Durante un segundo solo hubo silencio. Entonces respondió una voz masculina, seca y grave, con un marcado acento árabe, aunque el castellano era impecable.
—¿Es usted el señor Óscar Taboada, padre del joven Aitor Taboada?
Óscar intercambió una mirada rápida con Mónica antes de responder.
—El mismo.
Hubo una breve pausa al otro lado.
—Mi nombre es Karim Nayat, consejero de Su Majestad el Rey Hassan Albora. Es de suma importancia que usted y su esposa, madre del joven Aitor, viajen a Al-Zahara con la mayor brevedad posible.
Óscar parpadeó una vez. Después soltó una carcajada breve, incrédula.

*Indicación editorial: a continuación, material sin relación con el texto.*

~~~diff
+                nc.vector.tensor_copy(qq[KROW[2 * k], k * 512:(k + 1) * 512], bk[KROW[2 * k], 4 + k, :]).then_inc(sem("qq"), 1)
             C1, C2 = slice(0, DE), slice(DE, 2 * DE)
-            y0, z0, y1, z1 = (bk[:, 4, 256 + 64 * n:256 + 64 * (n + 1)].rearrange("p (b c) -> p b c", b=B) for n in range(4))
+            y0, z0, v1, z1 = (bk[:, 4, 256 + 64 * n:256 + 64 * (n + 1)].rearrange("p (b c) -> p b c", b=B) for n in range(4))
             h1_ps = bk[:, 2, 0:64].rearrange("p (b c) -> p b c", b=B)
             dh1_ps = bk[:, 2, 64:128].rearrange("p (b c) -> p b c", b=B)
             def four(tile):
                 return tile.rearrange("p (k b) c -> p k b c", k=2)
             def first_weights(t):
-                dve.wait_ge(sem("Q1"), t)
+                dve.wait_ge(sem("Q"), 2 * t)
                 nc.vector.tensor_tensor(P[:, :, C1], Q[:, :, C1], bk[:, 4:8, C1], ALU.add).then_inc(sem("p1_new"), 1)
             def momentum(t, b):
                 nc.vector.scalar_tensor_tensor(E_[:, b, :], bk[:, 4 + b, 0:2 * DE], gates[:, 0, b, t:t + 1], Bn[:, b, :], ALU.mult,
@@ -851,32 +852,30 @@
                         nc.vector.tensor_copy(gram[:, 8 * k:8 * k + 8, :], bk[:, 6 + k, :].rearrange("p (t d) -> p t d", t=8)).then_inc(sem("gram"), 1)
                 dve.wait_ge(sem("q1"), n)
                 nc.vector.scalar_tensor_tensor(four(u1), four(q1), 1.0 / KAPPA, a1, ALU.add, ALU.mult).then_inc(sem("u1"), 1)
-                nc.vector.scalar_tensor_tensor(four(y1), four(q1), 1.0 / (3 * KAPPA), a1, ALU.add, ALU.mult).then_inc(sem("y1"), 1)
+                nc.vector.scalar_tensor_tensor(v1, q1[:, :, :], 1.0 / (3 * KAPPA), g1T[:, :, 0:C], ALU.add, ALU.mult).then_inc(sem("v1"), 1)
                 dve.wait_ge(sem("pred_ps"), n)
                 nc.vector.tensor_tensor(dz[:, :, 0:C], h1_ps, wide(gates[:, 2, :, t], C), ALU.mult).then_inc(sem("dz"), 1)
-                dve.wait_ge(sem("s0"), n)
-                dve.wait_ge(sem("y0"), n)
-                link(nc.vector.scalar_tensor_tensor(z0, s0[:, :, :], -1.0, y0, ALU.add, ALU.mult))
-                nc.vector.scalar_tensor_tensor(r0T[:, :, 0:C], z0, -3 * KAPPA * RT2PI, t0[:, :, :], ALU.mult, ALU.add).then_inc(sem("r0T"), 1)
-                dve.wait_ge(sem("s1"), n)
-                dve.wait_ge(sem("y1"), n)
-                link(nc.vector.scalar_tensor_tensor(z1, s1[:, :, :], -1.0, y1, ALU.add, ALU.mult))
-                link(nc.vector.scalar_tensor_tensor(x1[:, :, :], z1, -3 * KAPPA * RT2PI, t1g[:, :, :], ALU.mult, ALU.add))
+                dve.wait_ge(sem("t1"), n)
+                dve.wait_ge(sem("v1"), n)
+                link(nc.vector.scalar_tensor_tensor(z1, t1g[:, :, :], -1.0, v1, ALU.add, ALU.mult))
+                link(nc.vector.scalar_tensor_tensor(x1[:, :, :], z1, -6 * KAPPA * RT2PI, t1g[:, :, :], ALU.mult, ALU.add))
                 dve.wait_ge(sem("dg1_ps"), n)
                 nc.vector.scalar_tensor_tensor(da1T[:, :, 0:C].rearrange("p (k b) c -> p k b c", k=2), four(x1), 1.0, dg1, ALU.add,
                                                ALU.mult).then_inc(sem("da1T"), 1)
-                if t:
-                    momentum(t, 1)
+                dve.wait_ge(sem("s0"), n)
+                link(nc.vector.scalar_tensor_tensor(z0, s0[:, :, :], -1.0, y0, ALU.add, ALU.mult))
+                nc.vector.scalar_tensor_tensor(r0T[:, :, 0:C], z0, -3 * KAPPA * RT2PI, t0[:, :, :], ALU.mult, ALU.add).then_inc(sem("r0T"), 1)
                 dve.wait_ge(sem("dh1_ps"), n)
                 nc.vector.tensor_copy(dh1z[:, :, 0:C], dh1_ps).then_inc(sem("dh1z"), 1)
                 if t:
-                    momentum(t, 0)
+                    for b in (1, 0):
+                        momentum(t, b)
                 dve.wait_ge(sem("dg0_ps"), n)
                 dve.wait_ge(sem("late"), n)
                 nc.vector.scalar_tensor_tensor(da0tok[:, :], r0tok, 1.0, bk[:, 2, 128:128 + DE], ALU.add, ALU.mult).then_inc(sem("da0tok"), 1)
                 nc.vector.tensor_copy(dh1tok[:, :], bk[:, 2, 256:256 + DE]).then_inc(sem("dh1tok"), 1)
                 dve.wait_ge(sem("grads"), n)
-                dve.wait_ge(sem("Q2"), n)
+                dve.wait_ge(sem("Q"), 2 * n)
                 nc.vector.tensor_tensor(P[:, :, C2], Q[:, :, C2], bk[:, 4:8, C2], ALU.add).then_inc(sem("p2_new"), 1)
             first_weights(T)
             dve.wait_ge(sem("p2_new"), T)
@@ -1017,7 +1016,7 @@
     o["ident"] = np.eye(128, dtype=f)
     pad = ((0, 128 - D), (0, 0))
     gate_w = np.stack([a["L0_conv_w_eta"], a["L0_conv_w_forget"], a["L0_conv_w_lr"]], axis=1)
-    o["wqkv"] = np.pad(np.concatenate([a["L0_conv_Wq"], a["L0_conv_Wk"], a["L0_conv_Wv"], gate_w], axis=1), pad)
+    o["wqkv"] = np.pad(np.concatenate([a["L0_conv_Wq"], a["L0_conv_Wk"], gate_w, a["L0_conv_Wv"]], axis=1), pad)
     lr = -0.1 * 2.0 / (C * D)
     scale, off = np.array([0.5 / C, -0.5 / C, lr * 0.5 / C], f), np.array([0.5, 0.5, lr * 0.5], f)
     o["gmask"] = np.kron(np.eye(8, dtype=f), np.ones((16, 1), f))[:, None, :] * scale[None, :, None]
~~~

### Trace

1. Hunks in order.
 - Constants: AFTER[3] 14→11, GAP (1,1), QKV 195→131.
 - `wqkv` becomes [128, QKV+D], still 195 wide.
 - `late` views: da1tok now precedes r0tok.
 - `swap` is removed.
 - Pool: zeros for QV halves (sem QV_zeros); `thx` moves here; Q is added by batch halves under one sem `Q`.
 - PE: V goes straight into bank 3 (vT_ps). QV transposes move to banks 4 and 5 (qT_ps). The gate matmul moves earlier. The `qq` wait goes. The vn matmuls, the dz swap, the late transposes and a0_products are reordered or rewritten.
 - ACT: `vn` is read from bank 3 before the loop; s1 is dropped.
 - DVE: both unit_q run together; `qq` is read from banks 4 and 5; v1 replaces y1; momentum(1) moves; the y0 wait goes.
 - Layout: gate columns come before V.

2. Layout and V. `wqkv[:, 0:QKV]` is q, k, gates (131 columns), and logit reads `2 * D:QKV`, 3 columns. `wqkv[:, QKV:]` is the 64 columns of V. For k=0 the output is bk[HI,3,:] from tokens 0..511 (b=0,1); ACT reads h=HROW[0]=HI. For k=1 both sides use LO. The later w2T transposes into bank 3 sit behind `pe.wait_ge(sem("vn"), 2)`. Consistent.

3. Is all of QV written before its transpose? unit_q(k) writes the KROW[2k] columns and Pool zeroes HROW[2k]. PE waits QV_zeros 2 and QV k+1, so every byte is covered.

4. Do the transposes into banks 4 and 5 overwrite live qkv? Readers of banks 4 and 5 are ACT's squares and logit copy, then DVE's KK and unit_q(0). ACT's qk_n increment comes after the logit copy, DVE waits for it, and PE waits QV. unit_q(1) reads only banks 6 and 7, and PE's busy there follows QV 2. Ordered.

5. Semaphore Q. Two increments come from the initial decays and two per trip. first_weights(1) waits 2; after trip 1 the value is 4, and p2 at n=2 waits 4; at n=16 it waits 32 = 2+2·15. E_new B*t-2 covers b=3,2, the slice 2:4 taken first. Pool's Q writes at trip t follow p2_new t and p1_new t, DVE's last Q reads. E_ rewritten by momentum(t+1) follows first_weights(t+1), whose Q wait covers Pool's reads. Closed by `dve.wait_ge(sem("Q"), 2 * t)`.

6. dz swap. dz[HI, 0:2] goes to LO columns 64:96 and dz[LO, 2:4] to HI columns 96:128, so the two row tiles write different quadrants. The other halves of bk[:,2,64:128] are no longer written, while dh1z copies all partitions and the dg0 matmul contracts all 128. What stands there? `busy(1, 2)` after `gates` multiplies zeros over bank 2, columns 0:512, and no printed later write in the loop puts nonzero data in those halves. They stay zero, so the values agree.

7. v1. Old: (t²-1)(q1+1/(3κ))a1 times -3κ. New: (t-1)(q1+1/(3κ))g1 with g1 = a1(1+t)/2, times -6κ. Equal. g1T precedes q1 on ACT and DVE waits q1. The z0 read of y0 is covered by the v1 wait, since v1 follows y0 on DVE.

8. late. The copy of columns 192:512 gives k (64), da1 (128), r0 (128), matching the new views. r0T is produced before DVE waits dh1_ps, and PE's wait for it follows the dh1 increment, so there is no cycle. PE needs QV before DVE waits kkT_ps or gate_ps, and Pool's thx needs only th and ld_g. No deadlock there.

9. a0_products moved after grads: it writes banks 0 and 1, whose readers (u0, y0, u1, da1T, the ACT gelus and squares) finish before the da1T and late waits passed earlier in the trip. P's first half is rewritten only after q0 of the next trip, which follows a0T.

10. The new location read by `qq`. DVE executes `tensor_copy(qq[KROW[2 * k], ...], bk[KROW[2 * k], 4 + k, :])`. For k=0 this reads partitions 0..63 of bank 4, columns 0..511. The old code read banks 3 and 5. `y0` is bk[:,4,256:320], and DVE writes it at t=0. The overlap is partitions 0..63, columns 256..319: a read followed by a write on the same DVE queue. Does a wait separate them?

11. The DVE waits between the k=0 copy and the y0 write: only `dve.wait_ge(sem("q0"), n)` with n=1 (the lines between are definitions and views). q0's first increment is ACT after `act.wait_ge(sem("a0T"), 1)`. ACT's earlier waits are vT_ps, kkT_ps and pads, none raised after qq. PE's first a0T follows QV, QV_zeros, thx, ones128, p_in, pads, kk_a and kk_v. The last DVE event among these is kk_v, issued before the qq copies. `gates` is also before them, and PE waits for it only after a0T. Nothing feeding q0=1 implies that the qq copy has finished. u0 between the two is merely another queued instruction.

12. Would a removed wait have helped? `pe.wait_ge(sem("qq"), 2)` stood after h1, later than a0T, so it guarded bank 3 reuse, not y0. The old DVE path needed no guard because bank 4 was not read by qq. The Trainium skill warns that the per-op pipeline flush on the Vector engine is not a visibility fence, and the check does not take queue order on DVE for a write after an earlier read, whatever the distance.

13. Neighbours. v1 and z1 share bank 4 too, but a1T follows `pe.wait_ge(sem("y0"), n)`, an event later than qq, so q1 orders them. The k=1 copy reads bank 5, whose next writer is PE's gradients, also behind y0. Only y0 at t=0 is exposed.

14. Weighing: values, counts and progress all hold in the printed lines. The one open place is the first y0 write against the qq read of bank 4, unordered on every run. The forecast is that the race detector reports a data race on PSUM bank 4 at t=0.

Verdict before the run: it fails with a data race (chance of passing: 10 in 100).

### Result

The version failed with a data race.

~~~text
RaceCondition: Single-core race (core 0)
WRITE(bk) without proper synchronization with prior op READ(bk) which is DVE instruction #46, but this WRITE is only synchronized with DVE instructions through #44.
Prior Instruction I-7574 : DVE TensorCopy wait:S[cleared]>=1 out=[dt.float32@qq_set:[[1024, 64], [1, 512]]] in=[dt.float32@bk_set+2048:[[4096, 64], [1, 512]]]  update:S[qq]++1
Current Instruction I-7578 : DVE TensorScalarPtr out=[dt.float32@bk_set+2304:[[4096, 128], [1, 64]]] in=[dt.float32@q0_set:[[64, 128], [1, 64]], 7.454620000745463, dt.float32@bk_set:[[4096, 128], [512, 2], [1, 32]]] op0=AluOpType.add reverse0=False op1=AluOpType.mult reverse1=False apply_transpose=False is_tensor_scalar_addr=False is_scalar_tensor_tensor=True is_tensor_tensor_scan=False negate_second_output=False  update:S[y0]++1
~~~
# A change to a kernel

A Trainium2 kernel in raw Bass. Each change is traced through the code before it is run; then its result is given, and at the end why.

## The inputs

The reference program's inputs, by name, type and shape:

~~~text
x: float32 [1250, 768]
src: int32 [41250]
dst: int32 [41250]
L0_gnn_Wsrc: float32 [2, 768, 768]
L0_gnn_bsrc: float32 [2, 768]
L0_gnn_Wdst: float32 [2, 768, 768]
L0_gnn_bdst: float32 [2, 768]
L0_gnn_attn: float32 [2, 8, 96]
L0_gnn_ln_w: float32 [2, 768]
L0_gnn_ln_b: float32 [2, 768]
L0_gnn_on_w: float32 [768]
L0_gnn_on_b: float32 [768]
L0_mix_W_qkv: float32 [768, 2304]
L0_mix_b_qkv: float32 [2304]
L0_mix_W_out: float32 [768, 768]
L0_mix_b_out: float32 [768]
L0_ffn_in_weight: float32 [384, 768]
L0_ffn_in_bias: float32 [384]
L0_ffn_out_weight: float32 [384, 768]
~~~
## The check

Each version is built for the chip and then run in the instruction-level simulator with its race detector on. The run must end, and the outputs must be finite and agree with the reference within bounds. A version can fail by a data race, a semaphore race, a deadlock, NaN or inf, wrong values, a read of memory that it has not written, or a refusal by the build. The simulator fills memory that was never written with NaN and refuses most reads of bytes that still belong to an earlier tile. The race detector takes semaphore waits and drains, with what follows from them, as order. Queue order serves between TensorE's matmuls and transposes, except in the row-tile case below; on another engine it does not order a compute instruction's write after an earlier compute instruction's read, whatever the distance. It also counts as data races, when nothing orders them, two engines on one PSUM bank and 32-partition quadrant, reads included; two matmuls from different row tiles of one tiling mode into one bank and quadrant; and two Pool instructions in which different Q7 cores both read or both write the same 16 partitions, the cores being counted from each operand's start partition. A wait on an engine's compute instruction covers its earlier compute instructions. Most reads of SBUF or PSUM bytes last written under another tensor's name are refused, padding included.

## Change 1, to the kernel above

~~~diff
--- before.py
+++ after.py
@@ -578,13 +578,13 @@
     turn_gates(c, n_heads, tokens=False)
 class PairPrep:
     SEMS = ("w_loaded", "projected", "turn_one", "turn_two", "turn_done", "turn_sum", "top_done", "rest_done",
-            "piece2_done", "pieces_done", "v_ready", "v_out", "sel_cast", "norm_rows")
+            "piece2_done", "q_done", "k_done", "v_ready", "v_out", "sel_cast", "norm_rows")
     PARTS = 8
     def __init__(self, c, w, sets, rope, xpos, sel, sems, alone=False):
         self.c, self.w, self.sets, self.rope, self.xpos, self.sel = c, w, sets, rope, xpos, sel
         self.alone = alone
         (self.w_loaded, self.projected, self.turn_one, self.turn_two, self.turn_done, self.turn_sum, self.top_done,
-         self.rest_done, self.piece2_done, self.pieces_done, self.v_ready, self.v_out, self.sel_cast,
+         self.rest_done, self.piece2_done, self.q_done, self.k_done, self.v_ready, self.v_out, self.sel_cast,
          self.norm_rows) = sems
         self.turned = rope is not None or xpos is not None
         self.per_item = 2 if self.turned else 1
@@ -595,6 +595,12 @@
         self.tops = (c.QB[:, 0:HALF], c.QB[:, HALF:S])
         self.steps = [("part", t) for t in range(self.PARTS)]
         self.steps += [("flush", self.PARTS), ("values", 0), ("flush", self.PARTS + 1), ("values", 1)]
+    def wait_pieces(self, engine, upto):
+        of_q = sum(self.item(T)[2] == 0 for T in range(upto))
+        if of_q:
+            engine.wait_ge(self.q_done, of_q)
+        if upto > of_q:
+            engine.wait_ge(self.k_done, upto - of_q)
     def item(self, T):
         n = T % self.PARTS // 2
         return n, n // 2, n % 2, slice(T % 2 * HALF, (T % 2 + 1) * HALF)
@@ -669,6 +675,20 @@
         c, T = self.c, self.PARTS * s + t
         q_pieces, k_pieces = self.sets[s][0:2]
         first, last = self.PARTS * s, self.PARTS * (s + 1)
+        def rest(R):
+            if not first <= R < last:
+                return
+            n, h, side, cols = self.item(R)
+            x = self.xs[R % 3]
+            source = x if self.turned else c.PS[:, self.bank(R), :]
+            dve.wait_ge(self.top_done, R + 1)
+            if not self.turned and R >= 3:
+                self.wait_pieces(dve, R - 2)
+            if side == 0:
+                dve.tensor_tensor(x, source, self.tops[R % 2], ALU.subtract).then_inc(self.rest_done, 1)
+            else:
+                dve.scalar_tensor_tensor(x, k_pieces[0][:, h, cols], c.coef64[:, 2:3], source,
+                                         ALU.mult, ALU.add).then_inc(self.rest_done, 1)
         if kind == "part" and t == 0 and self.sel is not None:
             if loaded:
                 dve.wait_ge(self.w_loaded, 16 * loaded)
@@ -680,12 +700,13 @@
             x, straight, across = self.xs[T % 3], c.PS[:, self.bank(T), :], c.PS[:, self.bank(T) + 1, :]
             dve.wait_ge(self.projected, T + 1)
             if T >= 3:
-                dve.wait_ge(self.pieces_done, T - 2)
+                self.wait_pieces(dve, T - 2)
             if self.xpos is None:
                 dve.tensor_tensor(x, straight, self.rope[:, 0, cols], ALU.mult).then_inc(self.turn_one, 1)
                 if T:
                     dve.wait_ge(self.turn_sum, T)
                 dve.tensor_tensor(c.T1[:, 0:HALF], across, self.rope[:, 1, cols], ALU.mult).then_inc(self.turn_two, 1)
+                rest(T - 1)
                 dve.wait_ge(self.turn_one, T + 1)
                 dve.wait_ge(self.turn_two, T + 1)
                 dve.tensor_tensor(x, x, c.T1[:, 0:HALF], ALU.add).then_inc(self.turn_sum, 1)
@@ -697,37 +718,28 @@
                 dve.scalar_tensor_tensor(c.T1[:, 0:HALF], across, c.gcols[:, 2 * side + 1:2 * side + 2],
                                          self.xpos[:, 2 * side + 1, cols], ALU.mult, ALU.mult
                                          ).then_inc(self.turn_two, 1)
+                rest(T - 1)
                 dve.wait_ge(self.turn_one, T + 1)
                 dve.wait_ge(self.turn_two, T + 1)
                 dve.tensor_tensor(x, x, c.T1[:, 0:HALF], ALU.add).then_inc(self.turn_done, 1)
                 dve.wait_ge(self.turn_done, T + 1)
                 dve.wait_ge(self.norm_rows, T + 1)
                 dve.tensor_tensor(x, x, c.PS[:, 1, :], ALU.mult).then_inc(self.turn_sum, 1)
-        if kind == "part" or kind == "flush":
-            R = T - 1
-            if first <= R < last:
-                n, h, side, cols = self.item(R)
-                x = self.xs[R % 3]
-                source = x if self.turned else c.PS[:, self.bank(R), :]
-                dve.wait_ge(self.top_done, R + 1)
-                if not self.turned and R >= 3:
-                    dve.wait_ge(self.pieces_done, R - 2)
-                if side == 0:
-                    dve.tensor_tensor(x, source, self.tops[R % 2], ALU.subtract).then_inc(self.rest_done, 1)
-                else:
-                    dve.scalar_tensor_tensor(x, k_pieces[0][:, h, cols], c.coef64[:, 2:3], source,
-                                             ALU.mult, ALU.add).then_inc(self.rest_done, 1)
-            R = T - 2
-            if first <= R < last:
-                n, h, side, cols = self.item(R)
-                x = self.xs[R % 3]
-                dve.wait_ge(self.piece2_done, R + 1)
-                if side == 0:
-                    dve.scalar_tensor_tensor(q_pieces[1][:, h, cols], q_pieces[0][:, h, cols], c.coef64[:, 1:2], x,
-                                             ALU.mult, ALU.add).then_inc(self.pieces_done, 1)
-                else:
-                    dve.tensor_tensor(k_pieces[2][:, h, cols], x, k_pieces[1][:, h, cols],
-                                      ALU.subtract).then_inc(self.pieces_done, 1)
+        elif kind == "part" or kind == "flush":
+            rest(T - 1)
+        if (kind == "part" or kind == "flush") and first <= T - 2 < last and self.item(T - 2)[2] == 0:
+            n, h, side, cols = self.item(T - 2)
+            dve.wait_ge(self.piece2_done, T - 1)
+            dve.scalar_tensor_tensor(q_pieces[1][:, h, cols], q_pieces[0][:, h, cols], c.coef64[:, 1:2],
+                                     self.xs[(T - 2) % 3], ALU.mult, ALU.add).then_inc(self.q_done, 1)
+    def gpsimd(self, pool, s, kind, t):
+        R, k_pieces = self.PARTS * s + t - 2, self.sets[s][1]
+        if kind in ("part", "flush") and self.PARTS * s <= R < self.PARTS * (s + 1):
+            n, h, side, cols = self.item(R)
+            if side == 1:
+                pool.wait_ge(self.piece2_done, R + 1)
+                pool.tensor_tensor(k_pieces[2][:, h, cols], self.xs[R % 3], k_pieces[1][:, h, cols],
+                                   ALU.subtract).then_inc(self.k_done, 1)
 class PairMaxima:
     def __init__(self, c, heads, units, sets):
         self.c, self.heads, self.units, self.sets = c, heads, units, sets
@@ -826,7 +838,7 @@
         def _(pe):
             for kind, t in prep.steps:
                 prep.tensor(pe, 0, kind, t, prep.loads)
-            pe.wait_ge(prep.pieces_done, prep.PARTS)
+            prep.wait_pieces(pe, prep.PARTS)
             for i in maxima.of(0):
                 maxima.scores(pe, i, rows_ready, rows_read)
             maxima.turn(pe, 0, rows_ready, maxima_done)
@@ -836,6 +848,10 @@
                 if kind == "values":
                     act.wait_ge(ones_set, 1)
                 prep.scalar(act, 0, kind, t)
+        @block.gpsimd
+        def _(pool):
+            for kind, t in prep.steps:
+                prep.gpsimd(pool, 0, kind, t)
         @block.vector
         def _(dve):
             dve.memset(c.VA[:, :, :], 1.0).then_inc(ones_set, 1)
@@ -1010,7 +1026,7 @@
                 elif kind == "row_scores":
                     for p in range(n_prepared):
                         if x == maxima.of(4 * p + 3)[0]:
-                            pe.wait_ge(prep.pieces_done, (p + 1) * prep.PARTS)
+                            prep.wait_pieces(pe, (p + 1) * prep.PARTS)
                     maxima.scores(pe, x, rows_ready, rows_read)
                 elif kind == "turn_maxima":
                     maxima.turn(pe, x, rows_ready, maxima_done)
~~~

—No es una broma de buen gusto.
Mónica, que lo observaba con una mezcla creciente de ansiedad y desconfianza, intervino sin esperar permiso.
—¿De qué se le acusa?
La reacción al otro lado fue inmediata. La voz perdió toda amabilidad protocolaria y adquirió un tono más duro, casi glacial.
—En mi país las mujeres no interrumpen a los hombres.
Los ojos de Mónica se entrecerraron peligrosamente. Se inclinó aún más hacia el teléfono, clavando la mirada en el dispositivo como si pudiera intimidar a través de la línea.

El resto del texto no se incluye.